High genetic diversity and no detectable founder effects following a rapid range expansion of a long-distance migrant ( Acrocephalus scirpaceus )

Many species are currently experiencing range shifts in response to climate change. The colonisation of new regions can have serious genetic consequences for the shifting population, given that repeated founder events and strong genetic drift are expected to erode genetic variation along the expansion axis. Such a loss of genetic diversity could reduce adaptive potential, slowing or even halting the expansion. These genetic consequences are known to be particularly acute in species with low dispersal capabilities and therefore low levels of gene flow. Whether highly mobile species experience similar genetic bottlenecks as they undergo environment-driven range shifts is, however, less clear. Here we combined ecological and genomic evidence to (1) infer the origin and (2) quantify the genetic consequences of a recent and rapid northward range expansion of the common reed warbler ( Acrocephalus scirpaceus ), a philopatric long-distance migratory passerine capable of high dispersal.
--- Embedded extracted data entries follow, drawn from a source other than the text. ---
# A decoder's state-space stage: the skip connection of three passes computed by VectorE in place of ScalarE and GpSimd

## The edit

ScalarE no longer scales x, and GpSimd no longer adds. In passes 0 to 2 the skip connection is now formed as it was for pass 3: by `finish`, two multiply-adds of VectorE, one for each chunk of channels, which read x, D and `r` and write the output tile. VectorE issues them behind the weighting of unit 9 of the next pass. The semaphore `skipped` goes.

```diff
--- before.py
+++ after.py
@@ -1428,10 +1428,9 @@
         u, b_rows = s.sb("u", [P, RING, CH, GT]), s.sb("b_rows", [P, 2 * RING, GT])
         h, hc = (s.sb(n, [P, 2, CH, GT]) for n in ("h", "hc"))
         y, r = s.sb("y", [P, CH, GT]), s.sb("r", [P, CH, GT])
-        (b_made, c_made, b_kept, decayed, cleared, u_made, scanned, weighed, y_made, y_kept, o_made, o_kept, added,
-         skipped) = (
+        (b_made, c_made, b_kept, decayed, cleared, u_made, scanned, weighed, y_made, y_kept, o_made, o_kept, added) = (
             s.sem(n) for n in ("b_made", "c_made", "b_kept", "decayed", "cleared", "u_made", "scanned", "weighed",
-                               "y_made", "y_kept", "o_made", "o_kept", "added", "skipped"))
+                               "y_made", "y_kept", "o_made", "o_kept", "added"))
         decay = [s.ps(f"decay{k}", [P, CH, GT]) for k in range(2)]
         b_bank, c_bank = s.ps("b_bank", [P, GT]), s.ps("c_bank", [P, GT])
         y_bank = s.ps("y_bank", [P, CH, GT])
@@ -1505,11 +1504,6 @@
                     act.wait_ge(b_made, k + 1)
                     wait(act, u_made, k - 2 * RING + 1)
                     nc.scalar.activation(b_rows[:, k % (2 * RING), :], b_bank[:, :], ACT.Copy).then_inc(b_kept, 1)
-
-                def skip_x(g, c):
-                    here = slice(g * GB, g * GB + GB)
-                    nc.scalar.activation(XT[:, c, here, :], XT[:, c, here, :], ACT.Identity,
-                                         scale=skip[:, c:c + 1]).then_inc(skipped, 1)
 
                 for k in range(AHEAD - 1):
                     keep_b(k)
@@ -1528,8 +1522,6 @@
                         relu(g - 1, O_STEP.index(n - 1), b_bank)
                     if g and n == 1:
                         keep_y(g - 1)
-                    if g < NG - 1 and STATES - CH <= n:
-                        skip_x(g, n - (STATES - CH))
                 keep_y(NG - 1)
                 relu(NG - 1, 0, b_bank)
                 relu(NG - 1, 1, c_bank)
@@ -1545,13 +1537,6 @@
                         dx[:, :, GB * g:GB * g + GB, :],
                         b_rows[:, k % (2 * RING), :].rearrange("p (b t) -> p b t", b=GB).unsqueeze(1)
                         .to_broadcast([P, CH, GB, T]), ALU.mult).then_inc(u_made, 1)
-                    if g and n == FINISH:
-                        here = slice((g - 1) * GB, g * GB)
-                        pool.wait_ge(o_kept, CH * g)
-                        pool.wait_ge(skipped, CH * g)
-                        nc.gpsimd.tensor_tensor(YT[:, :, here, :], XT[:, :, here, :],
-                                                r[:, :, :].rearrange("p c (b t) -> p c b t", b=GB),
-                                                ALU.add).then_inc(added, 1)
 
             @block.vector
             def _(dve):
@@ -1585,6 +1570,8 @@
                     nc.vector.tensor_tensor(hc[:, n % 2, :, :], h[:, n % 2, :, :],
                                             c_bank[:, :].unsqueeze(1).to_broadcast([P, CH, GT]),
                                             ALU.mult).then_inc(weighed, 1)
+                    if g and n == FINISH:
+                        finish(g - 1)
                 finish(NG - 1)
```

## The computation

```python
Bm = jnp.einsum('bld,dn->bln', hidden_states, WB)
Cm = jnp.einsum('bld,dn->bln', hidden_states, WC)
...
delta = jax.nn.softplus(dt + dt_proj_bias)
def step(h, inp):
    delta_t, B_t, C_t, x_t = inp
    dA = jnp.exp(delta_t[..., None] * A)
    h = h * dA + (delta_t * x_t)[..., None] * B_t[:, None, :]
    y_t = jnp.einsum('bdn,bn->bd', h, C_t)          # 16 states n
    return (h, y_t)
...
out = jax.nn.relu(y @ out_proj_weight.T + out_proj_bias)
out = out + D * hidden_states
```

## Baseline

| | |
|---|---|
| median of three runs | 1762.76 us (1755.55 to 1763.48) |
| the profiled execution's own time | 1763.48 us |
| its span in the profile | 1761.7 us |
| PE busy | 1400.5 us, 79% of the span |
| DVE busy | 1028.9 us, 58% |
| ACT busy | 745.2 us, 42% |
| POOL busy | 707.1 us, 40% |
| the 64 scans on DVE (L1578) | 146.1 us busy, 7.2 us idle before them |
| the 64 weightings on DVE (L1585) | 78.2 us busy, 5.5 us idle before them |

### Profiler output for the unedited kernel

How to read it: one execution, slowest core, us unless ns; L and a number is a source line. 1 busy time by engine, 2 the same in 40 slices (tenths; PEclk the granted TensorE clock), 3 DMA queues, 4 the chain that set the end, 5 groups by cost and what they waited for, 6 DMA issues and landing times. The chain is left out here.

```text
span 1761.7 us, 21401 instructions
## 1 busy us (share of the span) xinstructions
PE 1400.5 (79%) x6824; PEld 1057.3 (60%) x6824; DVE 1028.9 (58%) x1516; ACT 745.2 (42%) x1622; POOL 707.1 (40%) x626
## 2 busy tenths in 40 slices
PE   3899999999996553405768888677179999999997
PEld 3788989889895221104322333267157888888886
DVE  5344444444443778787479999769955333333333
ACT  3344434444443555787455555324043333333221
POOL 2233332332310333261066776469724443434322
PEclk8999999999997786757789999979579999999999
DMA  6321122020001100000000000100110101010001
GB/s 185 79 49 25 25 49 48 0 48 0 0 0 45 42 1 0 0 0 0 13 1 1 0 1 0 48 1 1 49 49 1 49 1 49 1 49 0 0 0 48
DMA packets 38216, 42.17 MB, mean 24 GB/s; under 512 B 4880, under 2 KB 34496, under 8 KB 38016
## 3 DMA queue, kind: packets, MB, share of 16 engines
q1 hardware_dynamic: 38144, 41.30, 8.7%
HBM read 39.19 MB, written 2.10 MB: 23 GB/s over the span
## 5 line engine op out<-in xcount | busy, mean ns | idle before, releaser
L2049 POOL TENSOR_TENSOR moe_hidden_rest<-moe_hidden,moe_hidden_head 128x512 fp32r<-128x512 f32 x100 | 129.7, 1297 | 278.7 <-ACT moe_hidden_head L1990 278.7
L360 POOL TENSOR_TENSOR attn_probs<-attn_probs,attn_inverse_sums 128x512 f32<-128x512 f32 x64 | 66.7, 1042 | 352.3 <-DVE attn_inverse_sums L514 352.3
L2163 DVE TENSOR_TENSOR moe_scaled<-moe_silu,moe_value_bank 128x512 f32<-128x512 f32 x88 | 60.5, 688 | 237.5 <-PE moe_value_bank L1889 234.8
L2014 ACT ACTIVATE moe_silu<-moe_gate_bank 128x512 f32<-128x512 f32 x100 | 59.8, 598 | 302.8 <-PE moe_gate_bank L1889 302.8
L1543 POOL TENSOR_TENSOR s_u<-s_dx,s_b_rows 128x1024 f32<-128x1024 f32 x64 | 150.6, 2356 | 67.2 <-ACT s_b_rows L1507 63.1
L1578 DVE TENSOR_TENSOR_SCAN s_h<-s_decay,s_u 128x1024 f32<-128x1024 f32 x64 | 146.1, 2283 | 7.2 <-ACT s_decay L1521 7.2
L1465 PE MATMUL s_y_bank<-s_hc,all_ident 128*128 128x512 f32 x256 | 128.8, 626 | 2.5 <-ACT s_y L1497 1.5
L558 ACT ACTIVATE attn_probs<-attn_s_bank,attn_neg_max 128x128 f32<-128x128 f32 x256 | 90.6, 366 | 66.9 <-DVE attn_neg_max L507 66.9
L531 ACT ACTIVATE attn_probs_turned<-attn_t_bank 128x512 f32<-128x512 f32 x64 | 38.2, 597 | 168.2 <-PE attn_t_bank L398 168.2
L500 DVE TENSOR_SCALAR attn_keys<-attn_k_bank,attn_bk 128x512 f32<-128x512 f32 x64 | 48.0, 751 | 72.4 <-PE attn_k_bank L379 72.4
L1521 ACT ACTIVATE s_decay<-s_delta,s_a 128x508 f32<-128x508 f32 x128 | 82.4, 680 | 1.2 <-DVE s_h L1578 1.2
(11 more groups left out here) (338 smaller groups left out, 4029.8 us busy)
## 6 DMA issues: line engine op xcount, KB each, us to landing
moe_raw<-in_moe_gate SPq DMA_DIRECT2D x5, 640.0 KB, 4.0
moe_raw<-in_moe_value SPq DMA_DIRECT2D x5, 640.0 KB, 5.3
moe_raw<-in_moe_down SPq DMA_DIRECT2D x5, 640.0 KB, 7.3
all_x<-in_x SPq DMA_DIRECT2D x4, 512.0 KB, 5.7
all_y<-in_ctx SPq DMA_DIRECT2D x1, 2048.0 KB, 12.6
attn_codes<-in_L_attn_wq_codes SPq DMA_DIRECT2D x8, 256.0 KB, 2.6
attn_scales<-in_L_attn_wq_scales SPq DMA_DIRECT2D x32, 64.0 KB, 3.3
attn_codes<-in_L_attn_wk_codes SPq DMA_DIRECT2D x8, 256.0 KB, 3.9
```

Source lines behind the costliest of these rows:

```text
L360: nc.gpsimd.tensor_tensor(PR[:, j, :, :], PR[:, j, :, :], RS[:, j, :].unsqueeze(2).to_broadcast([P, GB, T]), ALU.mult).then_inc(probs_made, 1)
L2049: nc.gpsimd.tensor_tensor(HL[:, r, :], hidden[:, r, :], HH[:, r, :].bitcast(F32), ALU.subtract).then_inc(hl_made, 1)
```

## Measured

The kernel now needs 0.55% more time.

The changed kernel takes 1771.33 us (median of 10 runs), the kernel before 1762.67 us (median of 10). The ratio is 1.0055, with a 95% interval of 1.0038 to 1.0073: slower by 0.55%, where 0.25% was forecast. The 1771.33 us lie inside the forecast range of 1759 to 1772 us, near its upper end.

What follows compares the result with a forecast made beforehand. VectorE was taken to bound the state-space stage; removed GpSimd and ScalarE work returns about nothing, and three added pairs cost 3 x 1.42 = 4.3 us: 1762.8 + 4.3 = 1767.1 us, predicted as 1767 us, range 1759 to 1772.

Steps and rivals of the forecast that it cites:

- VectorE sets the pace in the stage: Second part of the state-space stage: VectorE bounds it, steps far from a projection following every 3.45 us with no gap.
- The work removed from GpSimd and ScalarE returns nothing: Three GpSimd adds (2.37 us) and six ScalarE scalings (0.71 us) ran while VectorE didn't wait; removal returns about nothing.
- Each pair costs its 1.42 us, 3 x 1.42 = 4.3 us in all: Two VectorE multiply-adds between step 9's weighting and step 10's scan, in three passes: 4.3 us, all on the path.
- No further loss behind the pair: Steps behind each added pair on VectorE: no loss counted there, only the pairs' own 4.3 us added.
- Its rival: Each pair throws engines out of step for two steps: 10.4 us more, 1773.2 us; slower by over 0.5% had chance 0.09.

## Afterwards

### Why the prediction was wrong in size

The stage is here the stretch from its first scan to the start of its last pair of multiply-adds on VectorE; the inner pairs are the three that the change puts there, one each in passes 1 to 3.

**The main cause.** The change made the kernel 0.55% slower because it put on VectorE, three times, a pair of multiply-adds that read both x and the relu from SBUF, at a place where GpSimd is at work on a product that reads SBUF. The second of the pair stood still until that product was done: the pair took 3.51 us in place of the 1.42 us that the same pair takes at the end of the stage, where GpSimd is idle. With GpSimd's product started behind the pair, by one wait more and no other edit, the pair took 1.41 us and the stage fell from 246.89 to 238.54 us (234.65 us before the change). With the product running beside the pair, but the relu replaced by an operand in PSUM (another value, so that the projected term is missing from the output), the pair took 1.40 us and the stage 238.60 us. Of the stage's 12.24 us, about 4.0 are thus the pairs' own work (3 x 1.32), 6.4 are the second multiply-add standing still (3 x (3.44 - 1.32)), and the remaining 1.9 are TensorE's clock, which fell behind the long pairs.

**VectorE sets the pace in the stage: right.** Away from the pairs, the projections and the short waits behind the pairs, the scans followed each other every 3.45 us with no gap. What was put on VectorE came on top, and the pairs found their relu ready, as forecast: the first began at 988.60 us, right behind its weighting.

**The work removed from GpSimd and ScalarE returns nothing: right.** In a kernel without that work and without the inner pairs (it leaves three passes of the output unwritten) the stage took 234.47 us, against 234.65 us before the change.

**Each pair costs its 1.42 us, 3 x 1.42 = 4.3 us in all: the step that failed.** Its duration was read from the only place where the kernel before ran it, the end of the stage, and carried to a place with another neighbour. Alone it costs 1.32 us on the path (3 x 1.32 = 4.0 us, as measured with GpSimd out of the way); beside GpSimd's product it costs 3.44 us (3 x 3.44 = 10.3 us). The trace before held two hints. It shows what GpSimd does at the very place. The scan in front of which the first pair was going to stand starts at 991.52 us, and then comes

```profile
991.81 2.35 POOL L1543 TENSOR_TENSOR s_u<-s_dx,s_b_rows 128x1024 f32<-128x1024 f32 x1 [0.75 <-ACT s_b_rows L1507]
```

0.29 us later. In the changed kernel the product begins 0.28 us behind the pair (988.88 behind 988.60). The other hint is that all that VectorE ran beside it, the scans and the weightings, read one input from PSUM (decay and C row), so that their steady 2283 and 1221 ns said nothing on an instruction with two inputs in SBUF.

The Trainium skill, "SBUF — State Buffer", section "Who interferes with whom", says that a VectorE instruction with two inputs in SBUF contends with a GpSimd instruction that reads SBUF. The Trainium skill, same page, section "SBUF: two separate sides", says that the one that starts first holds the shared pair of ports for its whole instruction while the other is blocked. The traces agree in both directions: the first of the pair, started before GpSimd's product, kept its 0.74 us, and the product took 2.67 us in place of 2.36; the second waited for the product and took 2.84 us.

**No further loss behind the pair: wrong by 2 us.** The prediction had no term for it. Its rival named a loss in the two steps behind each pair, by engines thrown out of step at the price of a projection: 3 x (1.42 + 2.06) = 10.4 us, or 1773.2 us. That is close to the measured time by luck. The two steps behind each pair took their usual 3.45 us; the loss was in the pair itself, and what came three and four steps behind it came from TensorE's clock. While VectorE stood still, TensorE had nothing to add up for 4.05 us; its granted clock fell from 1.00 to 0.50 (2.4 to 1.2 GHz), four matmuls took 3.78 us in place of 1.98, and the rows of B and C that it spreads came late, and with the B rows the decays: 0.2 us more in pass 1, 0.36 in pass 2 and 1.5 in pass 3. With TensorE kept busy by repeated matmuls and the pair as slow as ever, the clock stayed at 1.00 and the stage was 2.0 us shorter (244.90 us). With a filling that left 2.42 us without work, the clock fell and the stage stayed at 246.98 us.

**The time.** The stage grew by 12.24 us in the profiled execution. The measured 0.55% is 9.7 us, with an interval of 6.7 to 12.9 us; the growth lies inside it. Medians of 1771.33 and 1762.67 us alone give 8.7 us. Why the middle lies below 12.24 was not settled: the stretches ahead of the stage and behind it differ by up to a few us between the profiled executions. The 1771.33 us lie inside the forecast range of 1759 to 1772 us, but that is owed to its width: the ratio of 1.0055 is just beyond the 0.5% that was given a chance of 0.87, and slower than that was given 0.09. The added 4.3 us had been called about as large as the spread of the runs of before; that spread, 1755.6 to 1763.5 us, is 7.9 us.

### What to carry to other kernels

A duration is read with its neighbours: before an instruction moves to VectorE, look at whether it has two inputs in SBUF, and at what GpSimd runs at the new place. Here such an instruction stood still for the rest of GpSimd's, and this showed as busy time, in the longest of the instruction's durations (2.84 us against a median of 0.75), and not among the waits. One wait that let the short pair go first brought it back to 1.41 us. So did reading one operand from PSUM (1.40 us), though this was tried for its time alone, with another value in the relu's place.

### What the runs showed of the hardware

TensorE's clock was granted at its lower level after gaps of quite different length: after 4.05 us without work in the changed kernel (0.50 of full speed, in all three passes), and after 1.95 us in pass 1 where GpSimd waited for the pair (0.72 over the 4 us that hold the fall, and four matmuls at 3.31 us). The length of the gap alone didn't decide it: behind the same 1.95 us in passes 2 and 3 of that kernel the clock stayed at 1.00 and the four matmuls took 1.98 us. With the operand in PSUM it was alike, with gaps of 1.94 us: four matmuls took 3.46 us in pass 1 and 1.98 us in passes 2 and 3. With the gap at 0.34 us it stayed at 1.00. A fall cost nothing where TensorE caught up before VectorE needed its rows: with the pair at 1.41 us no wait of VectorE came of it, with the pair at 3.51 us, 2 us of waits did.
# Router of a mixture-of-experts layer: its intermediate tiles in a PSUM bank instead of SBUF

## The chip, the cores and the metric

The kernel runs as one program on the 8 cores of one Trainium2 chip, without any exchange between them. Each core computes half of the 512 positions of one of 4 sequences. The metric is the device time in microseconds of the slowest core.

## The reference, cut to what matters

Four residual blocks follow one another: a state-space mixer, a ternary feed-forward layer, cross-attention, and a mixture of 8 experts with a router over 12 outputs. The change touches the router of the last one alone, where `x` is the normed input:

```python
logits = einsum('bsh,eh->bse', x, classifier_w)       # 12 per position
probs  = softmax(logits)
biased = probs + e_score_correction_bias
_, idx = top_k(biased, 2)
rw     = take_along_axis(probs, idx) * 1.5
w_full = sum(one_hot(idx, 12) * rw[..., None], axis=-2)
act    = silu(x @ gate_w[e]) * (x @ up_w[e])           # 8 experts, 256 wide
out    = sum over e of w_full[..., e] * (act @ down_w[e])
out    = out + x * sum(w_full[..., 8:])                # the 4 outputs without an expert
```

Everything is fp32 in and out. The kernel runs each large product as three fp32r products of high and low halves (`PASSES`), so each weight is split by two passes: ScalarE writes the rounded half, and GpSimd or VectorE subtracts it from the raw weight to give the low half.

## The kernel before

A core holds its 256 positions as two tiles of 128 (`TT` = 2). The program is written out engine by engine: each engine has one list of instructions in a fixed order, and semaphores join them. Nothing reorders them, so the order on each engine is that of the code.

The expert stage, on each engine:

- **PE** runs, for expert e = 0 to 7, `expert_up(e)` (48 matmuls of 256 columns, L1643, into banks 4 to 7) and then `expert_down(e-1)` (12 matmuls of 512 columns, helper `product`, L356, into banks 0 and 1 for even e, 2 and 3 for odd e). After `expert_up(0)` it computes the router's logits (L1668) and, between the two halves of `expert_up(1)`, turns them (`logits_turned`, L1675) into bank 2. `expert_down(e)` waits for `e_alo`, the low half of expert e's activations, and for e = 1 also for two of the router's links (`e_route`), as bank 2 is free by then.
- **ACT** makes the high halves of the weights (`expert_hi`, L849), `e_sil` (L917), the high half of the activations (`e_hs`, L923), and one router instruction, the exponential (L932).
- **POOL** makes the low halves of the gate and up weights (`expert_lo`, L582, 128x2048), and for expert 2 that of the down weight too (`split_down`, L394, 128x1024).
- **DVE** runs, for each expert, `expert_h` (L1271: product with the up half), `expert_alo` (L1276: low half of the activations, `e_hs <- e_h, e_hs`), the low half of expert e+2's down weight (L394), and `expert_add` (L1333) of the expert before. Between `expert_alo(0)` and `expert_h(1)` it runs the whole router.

Together, historical observations, ringing data, and genomic RAD-seq data covering the species’ European breeding range support an expansion origin from southwest. There were no reductions in levels of nucleotide diversity or allelic richness along the colonisation route, and no detectable allele frequency clines persisting from potential past founder effects. The genomic dataset confirmed the occurrence of low but significant levels of geographically continuous population structure across the European range. These results suggest that high dispersal capabilities can help even strongly philopatric species to escape the genetic costs of rapid range expansions. The lack of genetic patterns also highlights the value of combining multiple lines of evidence to reveal range shifts as genomic data alone was not sufficient to detect the occurrence of this large-scale range expansion.